▶
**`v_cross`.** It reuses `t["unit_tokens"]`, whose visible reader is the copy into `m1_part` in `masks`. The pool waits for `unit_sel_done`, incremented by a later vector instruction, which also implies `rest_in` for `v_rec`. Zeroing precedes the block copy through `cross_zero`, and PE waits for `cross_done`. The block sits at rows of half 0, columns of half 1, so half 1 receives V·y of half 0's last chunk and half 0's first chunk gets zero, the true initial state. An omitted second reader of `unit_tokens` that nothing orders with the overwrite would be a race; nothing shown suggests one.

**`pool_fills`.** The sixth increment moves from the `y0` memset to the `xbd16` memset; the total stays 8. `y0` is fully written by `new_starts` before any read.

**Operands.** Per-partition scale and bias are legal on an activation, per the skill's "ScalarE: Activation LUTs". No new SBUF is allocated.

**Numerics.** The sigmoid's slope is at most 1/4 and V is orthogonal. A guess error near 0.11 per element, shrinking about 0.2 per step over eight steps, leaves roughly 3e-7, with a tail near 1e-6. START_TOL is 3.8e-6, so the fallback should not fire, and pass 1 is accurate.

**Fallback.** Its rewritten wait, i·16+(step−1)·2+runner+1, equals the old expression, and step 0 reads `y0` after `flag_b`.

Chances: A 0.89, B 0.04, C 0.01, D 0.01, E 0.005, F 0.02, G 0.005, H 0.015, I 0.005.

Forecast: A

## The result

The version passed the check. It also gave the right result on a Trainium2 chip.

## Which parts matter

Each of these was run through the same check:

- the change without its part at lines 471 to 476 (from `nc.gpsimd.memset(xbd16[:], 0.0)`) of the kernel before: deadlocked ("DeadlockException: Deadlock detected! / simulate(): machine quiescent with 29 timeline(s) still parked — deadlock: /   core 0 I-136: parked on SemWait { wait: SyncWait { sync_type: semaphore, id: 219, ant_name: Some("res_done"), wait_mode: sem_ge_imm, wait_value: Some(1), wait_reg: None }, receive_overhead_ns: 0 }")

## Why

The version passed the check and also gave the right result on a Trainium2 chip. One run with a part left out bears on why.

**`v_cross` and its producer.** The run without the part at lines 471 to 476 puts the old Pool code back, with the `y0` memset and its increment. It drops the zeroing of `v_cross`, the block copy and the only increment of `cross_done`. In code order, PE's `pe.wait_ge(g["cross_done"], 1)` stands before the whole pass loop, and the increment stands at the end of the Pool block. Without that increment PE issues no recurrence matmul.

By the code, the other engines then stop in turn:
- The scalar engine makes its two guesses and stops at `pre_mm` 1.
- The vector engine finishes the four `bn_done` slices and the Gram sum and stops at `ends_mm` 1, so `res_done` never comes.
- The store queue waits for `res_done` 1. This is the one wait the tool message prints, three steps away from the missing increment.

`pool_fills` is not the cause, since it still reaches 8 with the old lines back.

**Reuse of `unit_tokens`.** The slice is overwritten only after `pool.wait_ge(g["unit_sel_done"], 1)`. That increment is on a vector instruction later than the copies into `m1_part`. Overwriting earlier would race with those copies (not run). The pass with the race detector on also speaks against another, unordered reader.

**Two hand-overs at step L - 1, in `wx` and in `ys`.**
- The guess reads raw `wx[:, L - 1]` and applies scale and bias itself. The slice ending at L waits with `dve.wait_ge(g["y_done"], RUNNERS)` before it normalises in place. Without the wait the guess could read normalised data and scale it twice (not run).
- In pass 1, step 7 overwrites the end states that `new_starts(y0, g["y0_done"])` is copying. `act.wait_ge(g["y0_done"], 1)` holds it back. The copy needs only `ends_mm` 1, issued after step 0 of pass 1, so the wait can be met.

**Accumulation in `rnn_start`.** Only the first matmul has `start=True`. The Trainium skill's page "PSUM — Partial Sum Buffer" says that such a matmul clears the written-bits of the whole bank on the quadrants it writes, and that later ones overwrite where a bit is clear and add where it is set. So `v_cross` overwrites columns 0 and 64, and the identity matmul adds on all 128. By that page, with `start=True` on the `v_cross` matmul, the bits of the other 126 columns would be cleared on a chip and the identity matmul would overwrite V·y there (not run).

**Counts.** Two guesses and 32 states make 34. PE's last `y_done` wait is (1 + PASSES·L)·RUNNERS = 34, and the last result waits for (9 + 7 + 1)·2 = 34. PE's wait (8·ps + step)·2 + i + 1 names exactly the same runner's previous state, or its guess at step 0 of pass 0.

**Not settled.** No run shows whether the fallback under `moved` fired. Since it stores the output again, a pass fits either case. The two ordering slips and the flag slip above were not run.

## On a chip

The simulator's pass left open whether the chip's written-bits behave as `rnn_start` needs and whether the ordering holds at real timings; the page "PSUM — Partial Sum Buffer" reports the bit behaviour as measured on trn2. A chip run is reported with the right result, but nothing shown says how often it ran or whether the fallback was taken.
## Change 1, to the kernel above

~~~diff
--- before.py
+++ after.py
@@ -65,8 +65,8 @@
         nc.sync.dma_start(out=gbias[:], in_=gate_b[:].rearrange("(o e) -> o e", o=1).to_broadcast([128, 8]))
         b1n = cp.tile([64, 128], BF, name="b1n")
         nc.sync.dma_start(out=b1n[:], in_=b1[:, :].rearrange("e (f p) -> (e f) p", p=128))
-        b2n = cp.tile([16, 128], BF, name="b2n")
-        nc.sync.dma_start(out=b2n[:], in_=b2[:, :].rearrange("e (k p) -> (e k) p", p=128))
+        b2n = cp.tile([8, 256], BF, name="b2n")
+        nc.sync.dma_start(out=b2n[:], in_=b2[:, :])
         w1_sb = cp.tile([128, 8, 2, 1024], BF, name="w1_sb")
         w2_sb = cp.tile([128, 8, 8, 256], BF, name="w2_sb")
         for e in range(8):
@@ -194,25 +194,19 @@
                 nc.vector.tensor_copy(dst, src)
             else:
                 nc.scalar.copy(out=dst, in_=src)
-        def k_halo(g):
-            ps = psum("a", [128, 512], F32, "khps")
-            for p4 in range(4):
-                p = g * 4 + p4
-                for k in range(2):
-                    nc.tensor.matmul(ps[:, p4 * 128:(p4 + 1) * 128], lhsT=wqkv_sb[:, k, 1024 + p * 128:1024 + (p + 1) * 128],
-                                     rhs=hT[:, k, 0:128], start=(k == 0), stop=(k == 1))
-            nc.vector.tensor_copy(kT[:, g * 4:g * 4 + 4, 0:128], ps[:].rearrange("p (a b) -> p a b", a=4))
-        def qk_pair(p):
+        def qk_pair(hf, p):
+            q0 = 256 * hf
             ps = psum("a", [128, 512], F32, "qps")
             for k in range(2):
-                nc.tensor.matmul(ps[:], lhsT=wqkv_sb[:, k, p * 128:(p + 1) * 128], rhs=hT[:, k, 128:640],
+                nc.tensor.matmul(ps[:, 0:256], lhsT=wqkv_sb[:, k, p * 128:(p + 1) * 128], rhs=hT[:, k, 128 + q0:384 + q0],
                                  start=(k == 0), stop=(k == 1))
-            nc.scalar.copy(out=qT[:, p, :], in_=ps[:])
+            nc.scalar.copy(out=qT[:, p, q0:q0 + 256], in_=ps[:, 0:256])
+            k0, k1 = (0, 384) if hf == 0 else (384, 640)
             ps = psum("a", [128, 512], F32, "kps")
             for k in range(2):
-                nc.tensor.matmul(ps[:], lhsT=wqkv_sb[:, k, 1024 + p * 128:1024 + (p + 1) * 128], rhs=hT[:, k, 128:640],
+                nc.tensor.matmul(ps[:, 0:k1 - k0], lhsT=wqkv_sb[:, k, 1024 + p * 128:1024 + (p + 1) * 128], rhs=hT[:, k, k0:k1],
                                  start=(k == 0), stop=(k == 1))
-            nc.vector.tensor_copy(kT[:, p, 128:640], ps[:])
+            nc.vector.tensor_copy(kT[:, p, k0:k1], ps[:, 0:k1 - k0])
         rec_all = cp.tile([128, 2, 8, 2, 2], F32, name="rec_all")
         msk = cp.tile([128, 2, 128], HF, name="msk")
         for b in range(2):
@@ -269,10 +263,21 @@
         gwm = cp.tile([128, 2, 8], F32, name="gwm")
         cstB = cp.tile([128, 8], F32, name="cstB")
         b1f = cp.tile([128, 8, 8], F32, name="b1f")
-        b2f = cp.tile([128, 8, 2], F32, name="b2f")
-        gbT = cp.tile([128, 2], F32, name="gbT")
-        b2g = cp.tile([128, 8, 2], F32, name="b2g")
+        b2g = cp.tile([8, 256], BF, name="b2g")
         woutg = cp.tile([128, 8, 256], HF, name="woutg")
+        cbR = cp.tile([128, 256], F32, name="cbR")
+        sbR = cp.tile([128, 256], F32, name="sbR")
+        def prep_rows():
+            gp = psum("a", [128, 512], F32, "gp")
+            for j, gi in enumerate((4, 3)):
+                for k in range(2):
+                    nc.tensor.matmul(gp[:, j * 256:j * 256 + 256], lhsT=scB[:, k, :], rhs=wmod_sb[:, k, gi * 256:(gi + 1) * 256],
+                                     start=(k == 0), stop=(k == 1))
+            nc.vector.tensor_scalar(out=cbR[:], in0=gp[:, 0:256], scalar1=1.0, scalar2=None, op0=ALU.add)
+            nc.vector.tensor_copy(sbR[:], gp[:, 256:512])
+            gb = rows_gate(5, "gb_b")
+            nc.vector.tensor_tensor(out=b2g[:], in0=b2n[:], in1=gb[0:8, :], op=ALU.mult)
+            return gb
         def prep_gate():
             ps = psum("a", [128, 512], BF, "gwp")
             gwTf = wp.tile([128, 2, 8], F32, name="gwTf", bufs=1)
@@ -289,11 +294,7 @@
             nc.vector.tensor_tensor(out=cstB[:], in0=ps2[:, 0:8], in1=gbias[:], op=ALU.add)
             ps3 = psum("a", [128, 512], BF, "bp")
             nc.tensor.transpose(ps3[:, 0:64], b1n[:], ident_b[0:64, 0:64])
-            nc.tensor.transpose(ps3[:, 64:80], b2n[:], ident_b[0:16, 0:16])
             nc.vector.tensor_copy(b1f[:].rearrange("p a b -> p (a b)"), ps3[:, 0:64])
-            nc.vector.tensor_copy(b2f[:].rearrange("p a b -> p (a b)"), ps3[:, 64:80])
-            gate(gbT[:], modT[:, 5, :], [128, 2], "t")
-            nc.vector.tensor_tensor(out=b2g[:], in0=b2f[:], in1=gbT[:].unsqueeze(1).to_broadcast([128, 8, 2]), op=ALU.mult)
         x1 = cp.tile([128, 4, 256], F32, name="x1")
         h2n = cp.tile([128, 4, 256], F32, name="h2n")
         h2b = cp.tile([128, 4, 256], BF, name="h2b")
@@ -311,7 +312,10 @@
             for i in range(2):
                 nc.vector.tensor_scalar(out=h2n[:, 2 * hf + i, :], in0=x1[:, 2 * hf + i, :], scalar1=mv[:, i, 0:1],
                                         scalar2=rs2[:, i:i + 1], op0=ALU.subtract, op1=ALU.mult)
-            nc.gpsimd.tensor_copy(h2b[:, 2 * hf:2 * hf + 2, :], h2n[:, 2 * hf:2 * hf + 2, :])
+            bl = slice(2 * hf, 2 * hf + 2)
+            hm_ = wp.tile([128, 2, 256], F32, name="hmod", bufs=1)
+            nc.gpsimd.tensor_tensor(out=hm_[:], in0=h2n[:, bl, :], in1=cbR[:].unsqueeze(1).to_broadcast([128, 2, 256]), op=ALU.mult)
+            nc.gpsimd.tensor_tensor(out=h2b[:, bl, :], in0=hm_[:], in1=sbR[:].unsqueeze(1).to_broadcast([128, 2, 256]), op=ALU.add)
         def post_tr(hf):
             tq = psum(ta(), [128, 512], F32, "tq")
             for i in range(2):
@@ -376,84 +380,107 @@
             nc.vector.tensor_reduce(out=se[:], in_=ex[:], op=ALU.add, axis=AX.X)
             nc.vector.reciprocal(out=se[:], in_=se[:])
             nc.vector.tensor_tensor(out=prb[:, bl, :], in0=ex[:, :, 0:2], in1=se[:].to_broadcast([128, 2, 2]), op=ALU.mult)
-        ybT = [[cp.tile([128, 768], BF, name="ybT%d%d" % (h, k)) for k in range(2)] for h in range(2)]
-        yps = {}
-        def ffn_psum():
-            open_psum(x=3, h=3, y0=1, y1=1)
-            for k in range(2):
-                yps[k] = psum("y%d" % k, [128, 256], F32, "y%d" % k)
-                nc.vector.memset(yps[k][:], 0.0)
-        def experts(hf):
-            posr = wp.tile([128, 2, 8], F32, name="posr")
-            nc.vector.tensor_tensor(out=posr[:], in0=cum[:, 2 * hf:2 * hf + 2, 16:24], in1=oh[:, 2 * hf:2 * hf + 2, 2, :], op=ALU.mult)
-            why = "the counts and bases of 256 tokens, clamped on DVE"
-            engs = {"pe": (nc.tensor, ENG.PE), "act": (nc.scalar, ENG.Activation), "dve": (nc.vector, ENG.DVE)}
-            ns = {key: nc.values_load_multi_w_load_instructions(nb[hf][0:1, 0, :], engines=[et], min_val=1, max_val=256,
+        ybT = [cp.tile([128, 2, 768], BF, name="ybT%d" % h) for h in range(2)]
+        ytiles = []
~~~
◀
- _Work task_:
Working from the entries above, filter out every line that lacks "says" and copy what remains.

- _The answer_:
**Accumulation in `rnn_start`.** Only the first matmul has `start=True`. The Trainium skill's page "PSUM — Partial Sum Buffer" says that such a matmul clears the written-bits of the whole bank on the quadrants it writes, and that later ones overwrite where a bit is clear and add where it is set. So `v_cross` overwrites columns 0 and 64, and the identity matmul adds on all 128. By that page, with `start=True` on the `v_cross` matmul, the bits of the other 126 columns would be cleared on a chip and the identity matmul would overwrite V·y there (not run).
The simulator's pass left open whether the chip's written-bits behave as `rnn_start` needs and whether the ordering holds at real timings; the page "PSUM — Partial Sum Buffer" reports the bit behaviour as measured on trn2. A chip run is reported with the right result, but nothing shown says how often it ran or whether the fallback was taken.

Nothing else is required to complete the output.